» **EXTRACTED ENTRIES**

>>>>

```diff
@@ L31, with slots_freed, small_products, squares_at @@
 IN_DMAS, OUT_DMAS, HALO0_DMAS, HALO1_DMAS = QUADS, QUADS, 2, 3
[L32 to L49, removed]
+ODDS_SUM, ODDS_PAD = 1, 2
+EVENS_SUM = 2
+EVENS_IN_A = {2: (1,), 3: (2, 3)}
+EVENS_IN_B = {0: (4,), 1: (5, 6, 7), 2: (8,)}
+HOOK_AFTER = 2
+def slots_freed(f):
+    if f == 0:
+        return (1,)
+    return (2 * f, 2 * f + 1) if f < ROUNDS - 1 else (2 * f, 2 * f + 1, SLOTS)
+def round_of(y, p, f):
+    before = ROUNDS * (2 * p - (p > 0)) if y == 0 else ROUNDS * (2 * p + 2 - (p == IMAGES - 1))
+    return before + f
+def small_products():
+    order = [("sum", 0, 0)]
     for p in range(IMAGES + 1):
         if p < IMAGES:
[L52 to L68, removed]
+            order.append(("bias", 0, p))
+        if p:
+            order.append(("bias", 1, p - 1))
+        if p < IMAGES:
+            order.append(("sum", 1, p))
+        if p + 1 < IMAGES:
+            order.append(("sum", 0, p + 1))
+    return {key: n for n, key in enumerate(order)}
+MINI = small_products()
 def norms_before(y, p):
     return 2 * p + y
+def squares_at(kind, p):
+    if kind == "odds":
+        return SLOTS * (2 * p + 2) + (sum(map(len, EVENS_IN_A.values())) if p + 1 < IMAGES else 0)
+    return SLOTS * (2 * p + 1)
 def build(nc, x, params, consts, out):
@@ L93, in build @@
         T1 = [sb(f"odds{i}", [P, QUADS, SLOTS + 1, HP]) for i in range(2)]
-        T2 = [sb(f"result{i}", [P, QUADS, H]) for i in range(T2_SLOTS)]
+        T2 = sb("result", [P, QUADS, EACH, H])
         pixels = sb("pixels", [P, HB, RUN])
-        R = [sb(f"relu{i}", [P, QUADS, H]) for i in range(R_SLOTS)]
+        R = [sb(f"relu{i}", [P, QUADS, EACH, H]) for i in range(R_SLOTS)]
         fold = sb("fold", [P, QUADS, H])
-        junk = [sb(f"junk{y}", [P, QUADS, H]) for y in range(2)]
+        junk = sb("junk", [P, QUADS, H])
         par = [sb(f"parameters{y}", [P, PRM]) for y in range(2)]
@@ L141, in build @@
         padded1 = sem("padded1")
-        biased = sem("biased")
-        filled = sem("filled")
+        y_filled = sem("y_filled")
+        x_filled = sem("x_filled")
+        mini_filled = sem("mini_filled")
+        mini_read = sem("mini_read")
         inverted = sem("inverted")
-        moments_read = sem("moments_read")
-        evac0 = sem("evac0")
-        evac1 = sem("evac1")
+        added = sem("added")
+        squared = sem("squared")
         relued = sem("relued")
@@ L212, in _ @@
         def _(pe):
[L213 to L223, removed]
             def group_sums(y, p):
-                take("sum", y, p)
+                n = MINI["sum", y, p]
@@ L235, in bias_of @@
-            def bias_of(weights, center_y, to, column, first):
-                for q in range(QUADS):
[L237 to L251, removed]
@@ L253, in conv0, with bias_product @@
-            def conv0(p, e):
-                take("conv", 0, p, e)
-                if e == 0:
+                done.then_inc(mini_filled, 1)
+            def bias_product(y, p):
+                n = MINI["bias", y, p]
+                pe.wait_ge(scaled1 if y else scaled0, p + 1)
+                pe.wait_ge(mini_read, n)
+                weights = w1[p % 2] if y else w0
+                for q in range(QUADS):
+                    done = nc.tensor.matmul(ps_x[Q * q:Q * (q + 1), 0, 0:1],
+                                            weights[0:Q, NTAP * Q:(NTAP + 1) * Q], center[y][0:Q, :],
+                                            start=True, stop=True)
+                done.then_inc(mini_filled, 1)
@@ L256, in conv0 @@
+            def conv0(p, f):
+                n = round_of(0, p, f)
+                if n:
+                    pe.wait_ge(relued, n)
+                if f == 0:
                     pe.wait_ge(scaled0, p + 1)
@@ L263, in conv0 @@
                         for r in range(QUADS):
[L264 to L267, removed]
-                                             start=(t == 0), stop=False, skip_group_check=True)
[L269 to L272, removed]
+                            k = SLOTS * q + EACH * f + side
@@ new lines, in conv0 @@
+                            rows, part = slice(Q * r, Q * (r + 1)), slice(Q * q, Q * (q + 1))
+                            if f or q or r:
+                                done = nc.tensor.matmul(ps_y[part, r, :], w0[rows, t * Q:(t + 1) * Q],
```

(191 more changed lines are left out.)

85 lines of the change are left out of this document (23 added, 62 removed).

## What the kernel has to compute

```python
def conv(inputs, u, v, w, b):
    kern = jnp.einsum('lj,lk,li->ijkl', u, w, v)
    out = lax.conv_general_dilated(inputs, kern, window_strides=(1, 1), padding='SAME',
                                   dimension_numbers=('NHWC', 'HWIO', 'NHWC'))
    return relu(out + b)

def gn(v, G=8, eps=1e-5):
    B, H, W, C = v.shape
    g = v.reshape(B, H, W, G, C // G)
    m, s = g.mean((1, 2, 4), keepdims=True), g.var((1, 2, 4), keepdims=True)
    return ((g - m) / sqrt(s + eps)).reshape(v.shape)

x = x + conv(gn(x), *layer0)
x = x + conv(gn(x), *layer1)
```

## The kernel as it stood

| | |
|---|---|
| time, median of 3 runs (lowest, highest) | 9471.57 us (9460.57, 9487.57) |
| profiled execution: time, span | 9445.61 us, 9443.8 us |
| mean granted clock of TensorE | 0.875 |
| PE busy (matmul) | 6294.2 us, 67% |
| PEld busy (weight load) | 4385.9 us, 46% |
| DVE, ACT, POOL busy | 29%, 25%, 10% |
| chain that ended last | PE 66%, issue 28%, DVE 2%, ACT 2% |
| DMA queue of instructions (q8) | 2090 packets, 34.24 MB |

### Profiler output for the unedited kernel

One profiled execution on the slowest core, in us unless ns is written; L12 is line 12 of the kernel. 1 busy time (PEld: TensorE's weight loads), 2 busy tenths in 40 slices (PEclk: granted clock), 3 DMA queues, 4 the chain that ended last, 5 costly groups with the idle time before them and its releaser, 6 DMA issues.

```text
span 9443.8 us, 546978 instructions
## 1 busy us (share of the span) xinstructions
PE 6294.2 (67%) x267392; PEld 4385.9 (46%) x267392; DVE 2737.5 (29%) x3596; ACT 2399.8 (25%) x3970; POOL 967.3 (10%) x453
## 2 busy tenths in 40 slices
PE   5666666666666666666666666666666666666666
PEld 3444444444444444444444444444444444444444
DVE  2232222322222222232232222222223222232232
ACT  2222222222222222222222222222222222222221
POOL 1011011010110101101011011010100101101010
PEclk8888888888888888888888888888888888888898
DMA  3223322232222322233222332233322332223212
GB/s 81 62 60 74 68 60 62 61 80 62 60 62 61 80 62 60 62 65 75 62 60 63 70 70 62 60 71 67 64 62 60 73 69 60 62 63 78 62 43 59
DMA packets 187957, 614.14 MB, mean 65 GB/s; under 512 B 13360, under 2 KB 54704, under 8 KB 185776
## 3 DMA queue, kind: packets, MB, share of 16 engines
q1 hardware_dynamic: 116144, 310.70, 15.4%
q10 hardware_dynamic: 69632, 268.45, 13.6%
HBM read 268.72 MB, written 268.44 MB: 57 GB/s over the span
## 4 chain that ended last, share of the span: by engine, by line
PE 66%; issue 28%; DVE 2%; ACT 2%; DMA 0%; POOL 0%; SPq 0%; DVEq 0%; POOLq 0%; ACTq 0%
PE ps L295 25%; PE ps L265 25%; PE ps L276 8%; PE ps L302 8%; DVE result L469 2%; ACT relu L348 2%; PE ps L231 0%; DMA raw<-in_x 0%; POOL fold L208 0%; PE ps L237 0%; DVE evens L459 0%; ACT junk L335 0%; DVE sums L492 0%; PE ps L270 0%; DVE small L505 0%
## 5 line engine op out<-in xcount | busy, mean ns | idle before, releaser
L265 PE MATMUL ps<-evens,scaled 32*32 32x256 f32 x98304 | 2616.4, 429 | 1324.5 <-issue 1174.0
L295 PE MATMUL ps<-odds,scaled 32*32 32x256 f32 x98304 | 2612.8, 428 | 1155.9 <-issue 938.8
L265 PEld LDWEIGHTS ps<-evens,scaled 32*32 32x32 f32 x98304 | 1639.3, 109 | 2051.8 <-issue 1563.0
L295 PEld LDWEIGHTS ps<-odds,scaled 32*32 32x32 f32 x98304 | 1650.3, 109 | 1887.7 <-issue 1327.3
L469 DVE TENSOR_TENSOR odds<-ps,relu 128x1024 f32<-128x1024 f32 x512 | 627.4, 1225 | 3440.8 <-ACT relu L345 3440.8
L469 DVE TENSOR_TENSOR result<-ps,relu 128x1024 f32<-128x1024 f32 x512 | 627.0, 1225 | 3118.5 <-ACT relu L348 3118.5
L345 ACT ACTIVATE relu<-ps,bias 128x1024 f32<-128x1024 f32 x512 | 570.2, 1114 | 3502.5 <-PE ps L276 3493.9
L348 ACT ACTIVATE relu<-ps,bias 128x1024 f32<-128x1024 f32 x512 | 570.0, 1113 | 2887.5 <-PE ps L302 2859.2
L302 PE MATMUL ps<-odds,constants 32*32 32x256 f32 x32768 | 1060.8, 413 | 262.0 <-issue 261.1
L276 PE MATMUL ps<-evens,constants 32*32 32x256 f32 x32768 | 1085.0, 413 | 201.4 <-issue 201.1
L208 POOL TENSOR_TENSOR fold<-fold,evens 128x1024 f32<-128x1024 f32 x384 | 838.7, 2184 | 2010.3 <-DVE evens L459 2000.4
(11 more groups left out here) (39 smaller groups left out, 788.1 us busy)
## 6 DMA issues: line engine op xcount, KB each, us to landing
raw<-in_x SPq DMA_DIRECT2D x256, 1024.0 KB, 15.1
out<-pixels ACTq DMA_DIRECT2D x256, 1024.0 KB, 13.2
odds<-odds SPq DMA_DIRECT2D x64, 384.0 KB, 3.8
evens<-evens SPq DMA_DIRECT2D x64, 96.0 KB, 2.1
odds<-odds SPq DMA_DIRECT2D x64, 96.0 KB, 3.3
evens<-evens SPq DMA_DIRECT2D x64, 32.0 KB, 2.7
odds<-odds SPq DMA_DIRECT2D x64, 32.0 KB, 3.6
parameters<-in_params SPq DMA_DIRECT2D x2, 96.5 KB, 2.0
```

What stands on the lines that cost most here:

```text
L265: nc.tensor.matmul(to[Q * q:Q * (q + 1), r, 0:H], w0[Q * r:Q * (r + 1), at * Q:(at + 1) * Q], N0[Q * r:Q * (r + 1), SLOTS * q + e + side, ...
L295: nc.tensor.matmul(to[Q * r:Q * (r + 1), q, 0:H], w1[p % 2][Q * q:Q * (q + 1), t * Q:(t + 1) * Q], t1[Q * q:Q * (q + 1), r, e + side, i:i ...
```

<<<<

» **WHAT IS REQUIRED**
Where a line of the records above holds the word "True", copy that line.

» **EXPECTED ANSWER**
+                                            start=True, stop=True)
-                                             start=(t == 0), stop=False, skip_group_check=True)
    m, s = g.mean((1, 2, 4), keepdims=True), g.var((1, 2, 4), keepdims=True)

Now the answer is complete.